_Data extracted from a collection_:
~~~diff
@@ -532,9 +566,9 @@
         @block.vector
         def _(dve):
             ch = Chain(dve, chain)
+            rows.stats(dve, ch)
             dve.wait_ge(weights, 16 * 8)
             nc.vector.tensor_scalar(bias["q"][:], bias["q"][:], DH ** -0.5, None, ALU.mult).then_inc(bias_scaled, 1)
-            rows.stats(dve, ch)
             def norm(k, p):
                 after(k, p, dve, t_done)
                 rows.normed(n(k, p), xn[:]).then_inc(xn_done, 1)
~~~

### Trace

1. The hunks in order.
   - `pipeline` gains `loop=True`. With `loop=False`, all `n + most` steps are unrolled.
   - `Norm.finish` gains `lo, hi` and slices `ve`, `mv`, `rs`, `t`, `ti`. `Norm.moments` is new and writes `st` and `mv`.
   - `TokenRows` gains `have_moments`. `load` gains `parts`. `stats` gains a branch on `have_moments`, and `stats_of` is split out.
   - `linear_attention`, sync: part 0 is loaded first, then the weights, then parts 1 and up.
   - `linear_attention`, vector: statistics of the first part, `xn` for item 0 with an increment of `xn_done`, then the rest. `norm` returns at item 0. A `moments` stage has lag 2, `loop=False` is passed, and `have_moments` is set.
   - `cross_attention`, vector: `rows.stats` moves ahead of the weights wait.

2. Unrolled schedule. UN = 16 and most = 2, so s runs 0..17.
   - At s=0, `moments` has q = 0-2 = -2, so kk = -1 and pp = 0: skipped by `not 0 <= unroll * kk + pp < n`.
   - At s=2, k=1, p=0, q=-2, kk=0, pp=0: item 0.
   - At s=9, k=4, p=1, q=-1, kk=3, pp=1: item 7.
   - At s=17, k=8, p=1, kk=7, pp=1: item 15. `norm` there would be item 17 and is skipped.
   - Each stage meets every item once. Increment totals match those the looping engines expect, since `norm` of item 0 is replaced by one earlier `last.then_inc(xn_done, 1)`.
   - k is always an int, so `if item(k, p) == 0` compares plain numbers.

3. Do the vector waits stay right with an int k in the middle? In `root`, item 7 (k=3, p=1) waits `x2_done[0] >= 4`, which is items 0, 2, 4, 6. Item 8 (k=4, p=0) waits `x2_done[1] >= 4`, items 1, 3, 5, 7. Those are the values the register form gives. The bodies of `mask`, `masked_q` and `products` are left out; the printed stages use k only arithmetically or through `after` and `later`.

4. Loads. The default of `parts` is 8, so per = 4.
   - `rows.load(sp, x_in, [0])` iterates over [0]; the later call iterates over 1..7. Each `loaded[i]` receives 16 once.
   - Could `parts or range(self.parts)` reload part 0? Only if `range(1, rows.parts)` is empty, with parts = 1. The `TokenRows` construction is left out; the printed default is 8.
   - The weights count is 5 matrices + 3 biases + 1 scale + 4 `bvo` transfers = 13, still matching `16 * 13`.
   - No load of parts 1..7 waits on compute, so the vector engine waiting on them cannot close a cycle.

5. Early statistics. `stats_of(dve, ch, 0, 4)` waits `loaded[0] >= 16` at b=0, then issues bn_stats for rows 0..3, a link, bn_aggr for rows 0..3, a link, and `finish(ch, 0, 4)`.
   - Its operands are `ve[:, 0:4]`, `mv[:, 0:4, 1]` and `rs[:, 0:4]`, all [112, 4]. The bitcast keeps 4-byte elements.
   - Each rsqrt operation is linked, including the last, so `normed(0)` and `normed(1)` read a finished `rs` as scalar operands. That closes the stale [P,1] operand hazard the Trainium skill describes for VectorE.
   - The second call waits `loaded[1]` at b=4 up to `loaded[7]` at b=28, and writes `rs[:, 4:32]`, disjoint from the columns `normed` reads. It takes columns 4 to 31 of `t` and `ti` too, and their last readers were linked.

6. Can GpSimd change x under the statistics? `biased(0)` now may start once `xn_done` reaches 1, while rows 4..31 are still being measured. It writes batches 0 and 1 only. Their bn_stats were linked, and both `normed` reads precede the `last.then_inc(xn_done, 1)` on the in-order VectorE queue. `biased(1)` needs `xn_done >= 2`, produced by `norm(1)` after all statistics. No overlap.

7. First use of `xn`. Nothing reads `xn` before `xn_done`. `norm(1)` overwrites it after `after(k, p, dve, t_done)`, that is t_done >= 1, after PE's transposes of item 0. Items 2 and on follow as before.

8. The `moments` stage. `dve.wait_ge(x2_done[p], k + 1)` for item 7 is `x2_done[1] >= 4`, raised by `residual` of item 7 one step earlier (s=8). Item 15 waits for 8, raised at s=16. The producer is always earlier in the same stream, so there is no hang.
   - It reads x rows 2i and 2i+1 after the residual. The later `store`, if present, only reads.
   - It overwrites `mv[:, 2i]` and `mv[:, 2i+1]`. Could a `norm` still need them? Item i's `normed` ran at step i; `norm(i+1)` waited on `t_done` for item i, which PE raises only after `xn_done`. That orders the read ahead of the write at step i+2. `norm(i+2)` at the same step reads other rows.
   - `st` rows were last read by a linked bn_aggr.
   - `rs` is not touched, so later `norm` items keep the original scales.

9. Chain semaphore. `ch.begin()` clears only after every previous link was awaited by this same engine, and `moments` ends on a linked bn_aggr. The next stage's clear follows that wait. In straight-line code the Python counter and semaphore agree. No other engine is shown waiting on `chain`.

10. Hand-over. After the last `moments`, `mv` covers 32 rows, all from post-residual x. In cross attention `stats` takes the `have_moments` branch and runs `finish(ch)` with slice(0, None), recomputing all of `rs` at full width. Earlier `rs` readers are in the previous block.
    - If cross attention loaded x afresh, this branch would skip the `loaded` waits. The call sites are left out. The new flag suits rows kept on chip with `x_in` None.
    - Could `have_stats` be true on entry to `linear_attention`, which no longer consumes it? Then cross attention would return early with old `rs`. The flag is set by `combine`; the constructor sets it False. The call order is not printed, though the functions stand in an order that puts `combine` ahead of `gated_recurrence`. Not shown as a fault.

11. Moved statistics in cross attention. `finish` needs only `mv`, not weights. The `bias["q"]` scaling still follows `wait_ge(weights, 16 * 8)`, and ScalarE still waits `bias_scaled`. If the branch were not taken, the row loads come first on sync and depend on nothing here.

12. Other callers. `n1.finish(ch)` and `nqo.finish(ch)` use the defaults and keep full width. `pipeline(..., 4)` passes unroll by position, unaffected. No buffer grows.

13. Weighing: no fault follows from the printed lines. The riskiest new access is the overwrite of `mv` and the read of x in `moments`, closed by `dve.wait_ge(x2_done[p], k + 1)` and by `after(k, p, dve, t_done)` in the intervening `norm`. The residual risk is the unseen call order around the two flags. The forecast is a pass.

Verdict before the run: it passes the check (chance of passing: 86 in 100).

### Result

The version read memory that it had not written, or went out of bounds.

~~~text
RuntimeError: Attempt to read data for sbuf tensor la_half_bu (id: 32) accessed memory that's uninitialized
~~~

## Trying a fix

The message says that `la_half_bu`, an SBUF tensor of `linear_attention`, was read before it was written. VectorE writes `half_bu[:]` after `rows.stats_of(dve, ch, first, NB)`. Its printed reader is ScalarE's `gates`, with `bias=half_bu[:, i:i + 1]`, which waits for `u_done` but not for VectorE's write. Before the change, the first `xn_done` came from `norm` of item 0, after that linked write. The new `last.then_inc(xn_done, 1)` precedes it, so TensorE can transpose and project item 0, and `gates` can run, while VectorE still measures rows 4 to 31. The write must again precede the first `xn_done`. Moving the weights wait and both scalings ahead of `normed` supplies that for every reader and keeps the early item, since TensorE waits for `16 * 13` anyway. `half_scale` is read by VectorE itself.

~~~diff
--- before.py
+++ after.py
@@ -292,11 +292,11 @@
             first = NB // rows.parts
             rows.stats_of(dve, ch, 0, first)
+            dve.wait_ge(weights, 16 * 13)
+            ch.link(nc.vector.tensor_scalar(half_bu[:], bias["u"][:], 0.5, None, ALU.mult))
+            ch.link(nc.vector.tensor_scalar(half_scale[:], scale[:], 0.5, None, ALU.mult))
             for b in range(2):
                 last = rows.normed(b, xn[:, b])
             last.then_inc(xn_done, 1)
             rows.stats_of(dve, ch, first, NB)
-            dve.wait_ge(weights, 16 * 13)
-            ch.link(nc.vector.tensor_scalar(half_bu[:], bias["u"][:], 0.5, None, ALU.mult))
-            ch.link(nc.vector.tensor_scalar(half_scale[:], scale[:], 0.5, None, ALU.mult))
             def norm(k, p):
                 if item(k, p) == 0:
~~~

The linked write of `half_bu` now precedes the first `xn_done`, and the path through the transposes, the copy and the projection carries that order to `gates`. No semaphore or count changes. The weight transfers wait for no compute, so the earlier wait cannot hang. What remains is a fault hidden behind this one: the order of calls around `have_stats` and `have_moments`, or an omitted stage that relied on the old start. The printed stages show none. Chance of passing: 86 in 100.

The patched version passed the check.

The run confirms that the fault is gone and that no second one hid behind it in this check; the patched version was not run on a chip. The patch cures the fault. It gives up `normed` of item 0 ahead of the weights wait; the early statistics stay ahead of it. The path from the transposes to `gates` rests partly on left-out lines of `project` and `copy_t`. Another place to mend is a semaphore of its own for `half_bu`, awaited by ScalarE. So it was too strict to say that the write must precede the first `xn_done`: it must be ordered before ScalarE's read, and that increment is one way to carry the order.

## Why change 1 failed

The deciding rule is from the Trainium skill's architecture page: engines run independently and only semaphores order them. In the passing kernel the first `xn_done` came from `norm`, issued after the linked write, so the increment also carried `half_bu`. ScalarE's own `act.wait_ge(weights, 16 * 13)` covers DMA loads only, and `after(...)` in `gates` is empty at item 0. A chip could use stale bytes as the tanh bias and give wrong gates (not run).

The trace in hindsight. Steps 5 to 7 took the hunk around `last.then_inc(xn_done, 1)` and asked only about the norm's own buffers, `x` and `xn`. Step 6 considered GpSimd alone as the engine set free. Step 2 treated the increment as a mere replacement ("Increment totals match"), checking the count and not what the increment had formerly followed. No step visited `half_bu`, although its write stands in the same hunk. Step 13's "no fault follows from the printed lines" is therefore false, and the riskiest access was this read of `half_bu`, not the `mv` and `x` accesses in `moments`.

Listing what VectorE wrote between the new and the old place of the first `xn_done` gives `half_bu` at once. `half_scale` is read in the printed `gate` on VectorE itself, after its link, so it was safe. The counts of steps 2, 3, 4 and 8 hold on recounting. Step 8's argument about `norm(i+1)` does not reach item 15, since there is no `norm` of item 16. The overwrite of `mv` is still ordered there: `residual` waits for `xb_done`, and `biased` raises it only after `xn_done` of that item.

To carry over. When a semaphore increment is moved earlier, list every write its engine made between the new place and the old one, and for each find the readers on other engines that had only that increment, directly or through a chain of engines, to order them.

_PROBLEM TO WORK ON_: Among the lines above, some may include the string "TokenRows"; state how many, and nothing more.

_YOUR SOLUTION_: 2